Soccer game in Bloemfontein, South Africa and a part of 2009 FIFA Confederations Cup

On June 24, 2009, the United States men's national soccer team defeated Spain 2–0 in the semifinal of the 2009 FIFA Confederations Cup at Bloemfontein, South Africa and stunning the international community because the United States had been considered the underdog, whereas Spain was riding a 35-match unbeaten streak. Despite dominating the game, Spain conceded two goals scored by Jozy Altidore in the 27th minute and Clint Dempsey in the 74th minute, forcing them to play the third-place match against hosts South Africa.

The result of this game not only snapped the opponent's unbeaten streak, but also generated unprecedented media buzz in the United States, a country where soccer is not typically the sport that commands the most attention. Some newspapers dubbed the game the "Miracle on Grass" evoking the "Miracle on Ice" achieved by the nation's ice hockey team at the 1980 Winter Olympics. Meanwhile, Spain was left reeling and reacted strongly to the disparity in quality between the two teams; Spanish media outlets hailed the match as one of the biggest shocks in modern soccer history and harshly criticized the national team's performance, which led to a disastrous result.

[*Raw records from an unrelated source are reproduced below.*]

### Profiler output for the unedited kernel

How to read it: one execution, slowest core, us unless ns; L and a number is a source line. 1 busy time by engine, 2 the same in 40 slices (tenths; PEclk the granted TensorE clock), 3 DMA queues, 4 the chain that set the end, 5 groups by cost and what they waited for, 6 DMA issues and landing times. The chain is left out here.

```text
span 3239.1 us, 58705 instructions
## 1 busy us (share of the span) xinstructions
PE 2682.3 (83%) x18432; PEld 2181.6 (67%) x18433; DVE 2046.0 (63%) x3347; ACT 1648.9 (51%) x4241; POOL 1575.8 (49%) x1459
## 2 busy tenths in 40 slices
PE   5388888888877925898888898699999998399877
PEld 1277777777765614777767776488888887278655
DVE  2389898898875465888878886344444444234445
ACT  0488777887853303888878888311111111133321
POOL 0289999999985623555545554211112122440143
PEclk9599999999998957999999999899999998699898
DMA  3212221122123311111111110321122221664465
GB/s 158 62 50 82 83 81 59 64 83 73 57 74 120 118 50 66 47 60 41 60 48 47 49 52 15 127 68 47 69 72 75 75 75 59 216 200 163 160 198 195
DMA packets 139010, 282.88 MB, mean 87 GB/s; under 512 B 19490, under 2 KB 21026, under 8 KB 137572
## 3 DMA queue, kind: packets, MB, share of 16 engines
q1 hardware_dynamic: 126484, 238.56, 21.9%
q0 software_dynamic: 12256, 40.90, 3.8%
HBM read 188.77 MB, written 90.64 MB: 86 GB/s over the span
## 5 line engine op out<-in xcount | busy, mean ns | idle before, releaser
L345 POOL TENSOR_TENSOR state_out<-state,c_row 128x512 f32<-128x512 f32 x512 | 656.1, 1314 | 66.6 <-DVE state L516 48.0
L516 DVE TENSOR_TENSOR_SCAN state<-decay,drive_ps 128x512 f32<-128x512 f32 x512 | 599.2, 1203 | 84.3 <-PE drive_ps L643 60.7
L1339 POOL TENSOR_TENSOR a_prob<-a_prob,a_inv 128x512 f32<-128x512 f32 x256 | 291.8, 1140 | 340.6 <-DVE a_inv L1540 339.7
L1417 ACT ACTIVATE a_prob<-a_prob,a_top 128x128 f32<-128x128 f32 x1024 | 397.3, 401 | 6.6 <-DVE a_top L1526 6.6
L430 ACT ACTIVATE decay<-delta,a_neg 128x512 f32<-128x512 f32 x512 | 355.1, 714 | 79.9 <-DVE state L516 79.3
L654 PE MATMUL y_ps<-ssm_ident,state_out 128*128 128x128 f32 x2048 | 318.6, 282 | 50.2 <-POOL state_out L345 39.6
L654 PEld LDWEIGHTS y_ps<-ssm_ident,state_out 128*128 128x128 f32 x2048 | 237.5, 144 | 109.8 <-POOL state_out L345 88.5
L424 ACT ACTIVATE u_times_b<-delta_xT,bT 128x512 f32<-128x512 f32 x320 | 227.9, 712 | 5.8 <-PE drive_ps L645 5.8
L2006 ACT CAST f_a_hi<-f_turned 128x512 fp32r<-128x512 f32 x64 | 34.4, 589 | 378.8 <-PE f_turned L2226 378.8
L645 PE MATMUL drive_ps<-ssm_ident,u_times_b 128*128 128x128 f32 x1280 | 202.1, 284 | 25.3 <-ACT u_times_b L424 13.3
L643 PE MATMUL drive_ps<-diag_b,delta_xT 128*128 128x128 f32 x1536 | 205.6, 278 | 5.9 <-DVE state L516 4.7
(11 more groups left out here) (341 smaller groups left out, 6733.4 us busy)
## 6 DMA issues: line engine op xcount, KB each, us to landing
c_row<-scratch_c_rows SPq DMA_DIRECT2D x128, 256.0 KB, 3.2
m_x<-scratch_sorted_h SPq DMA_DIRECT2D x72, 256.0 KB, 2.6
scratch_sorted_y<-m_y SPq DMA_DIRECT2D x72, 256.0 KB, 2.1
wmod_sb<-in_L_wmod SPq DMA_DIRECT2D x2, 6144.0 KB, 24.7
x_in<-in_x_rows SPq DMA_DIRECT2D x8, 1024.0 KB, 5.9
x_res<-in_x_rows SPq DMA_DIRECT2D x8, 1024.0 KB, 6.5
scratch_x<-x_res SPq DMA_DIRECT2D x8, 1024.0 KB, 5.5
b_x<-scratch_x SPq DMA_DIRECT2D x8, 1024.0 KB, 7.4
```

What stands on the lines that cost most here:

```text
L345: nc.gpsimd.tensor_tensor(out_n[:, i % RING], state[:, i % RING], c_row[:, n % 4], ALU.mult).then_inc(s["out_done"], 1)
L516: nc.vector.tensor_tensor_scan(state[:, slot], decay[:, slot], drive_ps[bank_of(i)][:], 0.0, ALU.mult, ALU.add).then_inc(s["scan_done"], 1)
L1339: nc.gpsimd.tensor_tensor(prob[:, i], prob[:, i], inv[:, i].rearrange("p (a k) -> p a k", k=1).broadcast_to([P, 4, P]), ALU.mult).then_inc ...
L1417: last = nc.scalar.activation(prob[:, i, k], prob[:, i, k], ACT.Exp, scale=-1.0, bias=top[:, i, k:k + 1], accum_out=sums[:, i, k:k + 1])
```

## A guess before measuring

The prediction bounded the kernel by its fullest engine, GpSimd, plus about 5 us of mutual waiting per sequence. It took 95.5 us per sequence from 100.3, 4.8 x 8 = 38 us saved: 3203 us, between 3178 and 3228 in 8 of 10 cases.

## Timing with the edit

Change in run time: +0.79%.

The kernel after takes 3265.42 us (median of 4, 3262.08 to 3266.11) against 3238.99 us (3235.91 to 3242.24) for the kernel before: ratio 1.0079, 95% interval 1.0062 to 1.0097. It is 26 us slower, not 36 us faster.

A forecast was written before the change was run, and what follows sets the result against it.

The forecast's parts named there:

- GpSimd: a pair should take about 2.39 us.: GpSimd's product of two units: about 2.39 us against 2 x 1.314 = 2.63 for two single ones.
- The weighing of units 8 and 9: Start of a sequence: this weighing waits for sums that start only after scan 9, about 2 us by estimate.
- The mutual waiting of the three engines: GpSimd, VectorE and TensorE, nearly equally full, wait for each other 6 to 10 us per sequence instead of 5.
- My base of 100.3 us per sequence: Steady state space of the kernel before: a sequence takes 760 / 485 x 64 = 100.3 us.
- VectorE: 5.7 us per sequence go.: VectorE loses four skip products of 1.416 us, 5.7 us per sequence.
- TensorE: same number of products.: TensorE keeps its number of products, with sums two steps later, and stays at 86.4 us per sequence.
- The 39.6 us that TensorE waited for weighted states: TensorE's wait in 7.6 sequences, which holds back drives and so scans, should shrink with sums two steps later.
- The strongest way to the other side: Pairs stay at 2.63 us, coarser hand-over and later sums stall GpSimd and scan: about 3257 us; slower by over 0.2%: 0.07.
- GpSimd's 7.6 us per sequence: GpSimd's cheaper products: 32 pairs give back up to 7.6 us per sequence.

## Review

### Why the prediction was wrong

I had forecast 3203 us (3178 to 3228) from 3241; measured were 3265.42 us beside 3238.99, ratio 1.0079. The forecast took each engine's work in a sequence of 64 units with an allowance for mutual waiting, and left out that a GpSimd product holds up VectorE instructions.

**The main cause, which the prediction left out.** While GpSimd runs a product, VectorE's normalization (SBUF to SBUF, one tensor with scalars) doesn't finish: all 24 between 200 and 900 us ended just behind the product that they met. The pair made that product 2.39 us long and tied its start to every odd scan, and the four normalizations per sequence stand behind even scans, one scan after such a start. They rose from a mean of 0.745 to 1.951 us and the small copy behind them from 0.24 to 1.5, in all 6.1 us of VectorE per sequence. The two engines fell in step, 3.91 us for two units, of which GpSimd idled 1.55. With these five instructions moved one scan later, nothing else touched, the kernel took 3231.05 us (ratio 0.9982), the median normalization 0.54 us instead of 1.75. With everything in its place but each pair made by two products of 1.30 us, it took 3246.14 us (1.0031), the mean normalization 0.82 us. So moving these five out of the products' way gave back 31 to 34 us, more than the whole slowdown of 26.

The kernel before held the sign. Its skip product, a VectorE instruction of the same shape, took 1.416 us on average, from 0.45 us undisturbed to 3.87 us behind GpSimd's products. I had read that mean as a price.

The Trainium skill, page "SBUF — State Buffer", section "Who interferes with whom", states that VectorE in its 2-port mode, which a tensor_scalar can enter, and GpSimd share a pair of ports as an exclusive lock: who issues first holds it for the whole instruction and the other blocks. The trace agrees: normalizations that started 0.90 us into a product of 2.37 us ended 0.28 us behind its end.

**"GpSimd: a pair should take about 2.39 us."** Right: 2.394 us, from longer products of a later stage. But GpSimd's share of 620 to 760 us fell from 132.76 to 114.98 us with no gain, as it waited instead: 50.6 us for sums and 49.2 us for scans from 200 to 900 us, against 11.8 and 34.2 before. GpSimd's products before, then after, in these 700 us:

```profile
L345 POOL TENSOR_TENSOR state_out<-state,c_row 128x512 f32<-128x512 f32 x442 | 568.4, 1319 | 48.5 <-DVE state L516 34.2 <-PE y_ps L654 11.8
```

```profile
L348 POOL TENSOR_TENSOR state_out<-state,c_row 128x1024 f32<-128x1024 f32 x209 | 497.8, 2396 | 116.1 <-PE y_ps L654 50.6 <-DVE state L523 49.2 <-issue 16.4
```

After this game, the United States advanced to the final but finished as runners-up after losing to Brazil, while Spain played in the third-place game and defeated the host nation, South Africa. A year later, Spain won the World Cup for the first time in the team's history. From that point on, soccer in the United States, particularly Major League Soccer (MLS), has undergone significant transformations in terms of sporting quality, media presence, and public image. The league has continuously expanded through the addition of new clubs and an increase in the number of soccer-specific stadiums built across various states. Furthermore, MLS has emerged as an attractive destination for renowned players from around the world.
== Background ==

The 2009 FIFA Confederations Cup is the eighth Confederations Cup, an international soccer tournament for men's national teams, held every four years by FIFA. It was contested by the holders of each of the six continental championships (AFC, CAF, CONCACAF, CONMEBOL, OFC, and UEFA), along with the current FIFA World Cup holder and the host nation, to bring the number of teams up to eight. On 2009, the tournament was held in South Africa from June 14 to June 28, as a prelude to the 2010 FIFA World Cup. The draw was held on November 22, 2008 at the Sandton Convention Centre in Johannesburg. The opening game and the final was played at Ellis Park Stadium in Johannesburg.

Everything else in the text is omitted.